I mix our gigs with a tablet. A tablet that uses 5.8.
There's some truth to that. There are more non-overlapping channels in the space, meaning that it should be easier to carve out 'your' space in the range. However, support for simultaneous devices is again one of those things that's great for wifi generally but of no use to us in this application. A wireless guitar kit might have two transmitters at the very most. I think the record for my mixer was 4, one tablet/phone per band member on IEMs.
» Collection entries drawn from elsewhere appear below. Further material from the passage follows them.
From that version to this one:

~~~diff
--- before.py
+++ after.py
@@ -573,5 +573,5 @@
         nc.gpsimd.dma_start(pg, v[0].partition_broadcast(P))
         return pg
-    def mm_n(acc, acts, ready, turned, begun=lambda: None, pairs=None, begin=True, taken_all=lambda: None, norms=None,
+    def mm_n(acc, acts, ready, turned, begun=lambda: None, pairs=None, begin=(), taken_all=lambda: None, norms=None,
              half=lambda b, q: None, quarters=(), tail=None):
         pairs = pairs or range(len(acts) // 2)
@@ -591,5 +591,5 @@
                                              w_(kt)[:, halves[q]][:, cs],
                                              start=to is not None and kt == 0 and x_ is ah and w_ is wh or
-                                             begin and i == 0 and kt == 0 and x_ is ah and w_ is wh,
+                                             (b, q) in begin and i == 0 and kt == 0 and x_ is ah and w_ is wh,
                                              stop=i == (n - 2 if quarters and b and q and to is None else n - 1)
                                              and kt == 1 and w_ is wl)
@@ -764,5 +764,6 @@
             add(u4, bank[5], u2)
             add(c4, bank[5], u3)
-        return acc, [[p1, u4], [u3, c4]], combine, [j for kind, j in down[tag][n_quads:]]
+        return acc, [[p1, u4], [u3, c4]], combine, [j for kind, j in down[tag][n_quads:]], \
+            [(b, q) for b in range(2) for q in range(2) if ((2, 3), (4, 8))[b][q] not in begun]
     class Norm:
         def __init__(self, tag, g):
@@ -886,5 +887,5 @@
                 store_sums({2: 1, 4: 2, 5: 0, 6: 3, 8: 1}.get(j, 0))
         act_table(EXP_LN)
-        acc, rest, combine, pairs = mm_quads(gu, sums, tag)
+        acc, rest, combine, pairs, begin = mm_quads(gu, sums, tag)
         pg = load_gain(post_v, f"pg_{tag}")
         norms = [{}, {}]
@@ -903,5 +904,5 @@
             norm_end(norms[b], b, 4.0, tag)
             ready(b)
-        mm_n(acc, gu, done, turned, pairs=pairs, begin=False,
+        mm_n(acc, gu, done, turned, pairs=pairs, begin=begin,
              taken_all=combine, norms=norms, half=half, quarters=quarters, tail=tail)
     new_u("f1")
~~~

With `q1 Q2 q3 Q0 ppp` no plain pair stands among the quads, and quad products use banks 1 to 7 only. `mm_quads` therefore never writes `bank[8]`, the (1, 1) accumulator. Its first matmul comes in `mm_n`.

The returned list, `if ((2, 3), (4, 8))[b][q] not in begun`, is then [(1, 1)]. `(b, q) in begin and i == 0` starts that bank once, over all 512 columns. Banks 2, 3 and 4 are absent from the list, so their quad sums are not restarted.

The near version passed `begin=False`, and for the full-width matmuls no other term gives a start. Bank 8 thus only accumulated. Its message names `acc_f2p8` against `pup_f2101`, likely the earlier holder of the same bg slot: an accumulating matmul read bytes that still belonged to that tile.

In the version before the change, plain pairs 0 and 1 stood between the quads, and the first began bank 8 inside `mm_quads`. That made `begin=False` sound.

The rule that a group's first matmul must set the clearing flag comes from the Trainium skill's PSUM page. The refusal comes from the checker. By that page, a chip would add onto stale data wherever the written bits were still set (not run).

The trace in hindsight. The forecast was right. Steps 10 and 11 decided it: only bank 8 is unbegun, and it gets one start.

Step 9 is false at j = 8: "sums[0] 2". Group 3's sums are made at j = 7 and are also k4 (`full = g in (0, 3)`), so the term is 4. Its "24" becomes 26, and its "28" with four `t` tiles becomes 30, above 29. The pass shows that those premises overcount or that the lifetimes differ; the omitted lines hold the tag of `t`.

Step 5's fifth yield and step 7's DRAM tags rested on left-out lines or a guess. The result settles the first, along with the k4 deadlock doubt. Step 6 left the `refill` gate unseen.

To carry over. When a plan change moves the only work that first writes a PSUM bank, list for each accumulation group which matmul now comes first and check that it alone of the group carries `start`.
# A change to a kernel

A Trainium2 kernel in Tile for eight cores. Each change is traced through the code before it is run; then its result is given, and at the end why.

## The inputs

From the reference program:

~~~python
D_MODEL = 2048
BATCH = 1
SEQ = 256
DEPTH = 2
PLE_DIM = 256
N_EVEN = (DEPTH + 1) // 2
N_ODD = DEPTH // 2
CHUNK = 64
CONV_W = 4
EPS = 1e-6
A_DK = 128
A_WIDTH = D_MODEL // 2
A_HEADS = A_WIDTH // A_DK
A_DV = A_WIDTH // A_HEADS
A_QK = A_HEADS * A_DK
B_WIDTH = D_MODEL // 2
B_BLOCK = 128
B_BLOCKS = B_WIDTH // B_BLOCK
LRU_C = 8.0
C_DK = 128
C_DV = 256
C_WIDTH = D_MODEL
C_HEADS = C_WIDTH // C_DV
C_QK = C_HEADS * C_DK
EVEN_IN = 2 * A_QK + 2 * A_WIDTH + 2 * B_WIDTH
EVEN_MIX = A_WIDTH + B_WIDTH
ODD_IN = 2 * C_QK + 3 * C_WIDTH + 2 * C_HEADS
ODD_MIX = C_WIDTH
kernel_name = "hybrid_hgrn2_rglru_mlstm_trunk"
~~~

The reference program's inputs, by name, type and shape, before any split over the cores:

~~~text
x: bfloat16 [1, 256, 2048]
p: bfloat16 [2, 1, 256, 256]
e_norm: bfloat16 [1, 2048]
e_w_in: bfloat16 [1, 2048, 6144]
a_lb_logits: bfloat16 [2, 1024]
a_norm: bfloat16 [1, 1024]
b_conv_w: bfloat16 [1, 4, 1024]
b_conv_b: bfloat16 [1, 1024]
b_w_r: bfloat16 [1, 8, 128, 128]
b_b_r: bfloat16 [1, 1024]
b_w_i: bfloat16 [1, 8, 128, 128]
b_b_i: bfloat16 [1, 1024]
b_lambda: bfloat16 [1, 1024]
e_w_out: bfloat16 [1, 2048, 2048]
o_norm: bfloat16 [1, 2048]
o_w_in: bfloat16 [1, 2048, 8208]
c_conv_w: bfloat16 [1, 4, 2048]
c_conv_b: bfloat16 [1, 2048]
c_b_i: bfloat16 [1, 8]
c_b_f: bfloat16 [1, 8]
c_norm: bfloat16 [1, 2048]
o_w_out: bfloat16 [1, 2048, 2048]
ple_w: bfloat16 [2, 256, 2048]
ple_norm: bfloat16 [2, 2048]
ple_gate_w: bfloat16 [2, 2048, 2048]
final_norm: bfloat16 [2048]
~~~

It's not that one doesn't have to think about this stuff, it's just that it's more complicated than "four legs good, two legs bad" that is spoken in these parts a lot. FWIW I have a few strategies that have always helped. Firstly, have a backup. When I play the kind of venue that's likely to be problematic from a wifi point of view I will always take my laptop. Hotel ballrooms, that kind of place. The laptop can be plugged into the router with an ethernet cable and I can mix a show either way. Fortunately, and not coincidentally, the kinds of places that have problematic wifi environments also tend to be the higher paying gigs. Continuity is more important and the justification for lugging backup stuff is easier. In the same way I always take a cable to use if my bass wireless fails. I have used this twice. Once was in a venue where my Line 6 G55 just would not work for some reason and once was when, 2 minutes before downbeat, I could not turn my wireless on. I used a cable and at the set break realised that the power cable had been knocked loose, if not entirely out. Secondly, and perhaps most importantly, I use a nice router. My mixer rack has a Mikrotik hap ac2 that has about 5-10 times the broadcast power of a typical home router like you get for free from your ISP. If I have to enter a wifi arms race I will win. Scan with my phone, pick the least busy channel and set the router to that. Not that it matters, it's always 7 anyway. Once that has been turned on then the instrument wireless systems will work around that.